The current reality means that no national oil company possesses the previous capacity to maximize fiscal transfers or commercial effectiveness. These days more ink is devoted to new projects rather than discoveries. Government officials and oil executives now sit across the table to negotiate fiscal and regulatory terms because what matters is no longer who owns the oil but who brings the cash to develop the field. Without a cohesive strategy to deal with energy transition, we are headed for big trouble.

The world is moving away from oil and Nigeria is not prepared for its consequences. Coal remains at Enugu, even in commercial quantities, but that is no longer the world’s priority. Oil will not end simply because the world has run out of it, rather it would just move on. Agitations in the Niger Delta will no longer matter, and we would not need over a dozen government ministries scrambling to regulate the sector. With each new day, our opportunities to use oil income to diversify our revenue base dims to a flicker.

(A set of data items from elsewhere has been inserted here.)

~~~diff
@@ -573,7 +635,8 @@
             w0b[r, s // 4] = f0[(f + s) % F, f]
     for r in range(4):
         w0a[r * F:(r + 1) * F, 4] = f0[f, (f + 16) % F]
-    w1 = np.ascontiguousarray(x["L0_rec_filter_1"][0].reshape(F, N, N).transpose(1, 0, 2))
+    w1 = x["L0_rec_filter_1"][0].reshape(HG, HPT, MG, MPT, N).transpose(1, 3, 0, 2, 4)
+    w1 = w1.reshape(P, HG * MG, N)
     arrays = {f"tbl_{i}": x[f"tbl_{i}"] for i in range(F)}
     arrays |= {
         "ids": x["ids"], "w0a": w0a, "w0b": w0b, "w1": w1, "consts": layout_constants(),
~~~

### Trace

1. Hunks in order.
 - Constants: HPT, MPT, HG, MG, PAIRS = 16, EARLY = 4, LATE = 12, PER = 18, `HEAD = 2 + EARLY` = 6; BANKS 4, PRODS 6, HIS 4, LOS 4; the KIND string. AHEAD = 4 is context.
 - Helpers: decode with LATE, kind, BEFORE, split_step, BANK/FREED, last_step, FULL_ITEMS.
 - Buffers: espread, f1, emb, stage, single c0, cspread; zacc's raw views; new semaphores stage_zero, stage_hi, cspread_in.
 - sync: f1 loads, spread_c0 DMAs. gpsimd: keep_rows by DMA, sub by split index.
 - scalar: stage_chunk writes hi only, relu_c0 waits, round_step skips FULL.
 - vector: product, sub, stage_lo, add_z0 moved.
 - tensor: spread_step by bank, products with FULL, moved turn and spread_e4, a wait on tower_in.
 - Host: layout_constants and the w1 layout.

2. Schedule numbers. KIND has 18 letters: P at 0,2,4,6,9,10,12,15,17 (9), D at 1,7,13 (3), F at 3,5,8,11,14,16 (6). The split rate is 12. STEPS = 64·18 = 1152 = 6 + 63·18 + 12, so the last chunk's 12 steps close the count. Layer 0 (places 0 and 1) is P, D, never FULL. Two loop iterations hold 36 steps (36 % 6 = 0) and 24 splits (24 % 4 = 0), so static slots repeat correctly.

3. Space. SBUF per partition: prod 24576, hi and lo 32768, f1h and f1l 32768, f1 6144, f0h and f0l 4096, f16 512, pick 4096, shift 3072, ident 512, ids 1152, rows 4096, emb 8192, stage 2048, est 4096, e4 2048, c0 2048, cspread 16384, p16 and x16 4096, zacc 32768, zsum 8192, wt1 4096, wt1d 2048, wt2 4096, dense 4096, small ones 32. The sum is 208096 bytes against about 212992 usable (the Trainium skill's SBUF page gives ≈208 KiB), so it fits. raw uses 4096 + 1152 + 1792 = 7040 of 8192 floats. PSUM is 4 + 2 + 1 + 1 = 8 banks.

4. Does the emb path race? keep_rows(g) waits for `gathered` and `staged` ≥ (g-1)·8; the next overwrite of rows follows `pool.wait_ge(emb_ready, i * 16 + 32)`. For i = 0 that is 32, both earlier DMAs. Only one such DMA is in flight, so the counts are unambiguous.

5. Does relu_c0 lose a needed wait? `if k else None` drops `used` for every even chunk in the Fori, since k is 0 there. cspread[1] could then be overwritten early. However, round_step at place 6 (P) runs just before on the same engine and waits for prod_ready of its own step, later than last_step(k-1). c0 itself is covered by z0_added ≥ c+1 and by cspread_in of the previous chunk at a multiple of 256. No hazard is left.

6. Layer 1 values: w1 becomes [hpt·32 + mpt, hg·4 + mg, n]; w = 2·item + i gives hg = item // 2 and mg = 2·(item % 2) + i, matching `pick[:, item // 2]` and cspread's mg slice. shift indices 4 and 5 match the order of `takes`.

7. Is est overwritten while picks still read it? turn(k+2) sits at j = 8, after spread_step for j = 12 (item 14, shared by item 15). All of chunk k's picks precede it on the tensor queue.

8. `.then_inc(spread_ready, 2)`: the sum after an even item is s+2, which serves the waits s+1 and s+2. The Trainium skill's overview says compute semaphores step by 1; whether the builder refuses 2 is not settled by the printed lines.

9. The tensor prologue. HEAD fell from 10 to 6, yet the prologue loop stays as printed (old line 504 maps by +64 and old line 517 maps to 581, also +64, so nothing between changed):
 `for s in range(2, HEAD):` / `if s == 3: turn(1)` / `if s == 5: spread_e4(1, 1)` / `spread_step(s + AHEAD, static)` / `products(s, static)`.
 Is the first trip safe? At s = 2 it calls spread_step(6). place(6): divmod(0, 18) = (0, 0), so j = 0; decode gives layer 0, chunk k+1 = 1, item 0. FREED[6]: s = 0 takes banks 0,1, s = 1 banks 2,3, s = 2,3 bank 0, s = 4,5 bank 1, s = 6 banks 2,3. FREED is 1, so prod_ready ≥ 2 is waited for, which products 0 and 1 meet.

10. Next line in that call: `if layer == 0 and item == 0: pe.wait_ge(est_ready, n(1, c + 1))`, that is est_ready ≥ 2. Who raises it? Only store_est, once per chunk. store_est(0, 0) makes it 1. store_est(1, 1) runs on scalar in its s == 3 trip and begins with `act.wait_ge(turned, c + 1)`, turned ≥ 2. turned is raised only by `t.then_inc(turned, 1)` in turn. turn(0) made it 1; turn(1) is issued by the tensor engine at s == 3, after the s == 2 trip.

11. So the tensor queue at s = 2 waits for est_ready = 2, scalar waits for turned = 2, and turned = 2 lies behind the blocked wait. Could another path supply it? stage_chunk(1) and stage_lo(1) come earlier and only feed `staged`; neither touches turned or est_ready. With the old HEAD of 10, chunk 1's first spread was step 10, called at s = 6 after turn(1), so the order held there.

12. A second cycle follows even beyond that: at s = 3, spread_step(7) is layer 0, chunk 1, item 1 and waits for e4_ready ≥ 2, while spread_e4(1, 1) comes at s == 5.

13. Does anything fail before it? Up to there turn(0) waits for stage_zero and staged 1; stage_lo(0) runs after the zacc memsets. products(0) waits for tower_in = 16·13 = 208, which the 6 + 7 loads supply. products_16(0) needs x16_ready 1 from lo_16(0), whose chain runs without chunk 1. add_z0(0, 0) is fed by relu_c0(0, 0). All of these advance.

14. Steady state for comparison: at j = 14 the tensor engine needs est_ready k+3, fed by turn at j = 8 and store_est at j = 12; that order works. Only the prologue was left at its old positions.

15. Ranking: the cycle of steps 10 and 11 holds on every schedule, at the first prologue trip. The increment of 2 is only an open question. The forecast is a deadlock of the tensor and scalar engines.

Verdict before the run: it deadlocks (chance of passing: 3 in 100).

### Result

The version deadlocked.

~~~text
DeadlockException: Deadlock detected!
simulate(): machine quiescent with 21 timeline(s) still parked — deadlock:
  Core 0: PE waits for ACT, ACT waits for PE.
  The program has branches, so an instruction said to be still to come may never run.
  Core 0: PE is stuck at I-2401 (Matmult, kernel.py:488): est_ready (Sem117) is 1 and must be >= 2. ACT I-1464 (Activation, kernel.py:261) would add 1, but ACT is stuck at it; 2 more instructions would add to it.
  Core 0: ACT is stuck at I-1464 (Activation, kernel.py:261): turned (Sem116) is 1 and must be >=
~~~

We commend the current leadership of the NNPC over recent efforts to become more transparent including publishing its audited accounts. The most significant disclosure in the financial statement is that the NNPC’s liabilities of N9.68trillion exceeded its assets by N4.4trillion leading the auditors to concluded that it raises ‘material uncertainty’ about its future. If the company that should maximise our income is shrinking, everyone ought to be concerned.

National oil companies that will benefit from energy transition are focusing on research and development and pumping money into renewables, green hydrogen, carbon capture, utilisation and storage technologies while cutting down on their carbon footprint. They are investing in Tesla while working to become its competition.

However, to play a role in the coming future, national oil companies need to be financially robust and operationally sound. But NNPC is neither. The company comprises of many loss-making subsidiaries and a profligate corporate bureaucracy long overdue for serious reforms.

This is why other national oil companies around the world are reporting better financial performance in a period the NNPC declared huge losses. Equinor reported adjusted earnings of $0.78 billion and $0.27 billion after-tax in the third quarter of 2020 while a cash dividend of $0.11 per share is expected to be paid out in the same period. Petronas will pay the government a dividend of $8.2 billion in 2020, despite posting losses in the second quarter of 2020 and In Saudi Arabia, Aramco declared a dividend of $18.75 billion for Q3 2020 despite recording a net profit of $11.8 billion for the third quarter of 2020.

These companies too were impacted by the slump in oil prices and were by impacted COVID-19 as did Nigeria but our country has been thrown into a recession and borrowing is fast becoming unsustainable. Now there are talks by state governments to raid the pension contribution of workers and moves by the Federal Government to hijack unclaimed dividends of Nigerians. These reeks of desperation rather than good intentions. The uncompetitive nature of the NNPC will continue to leave Nigeria more vulnerable to oil shocks.

This why we call on the government to implement deep reforms within the NNPC. It should gut loss-making operations and energise its renewables division. The NNPC is not committing serious funds into renewables in a country where foreign money is driving a revolution in the renewable energy space. It is not doing more to drive the Federal Government’s auto-gas policy. Worse still, it is inhibiting a level-playing field for operators in the downstream sector through its dollar advantage in fuel importation. The NNPC should be an enabler, a catalyst to drive investments, into a low-carbon energy future, and a growth partner for local operators.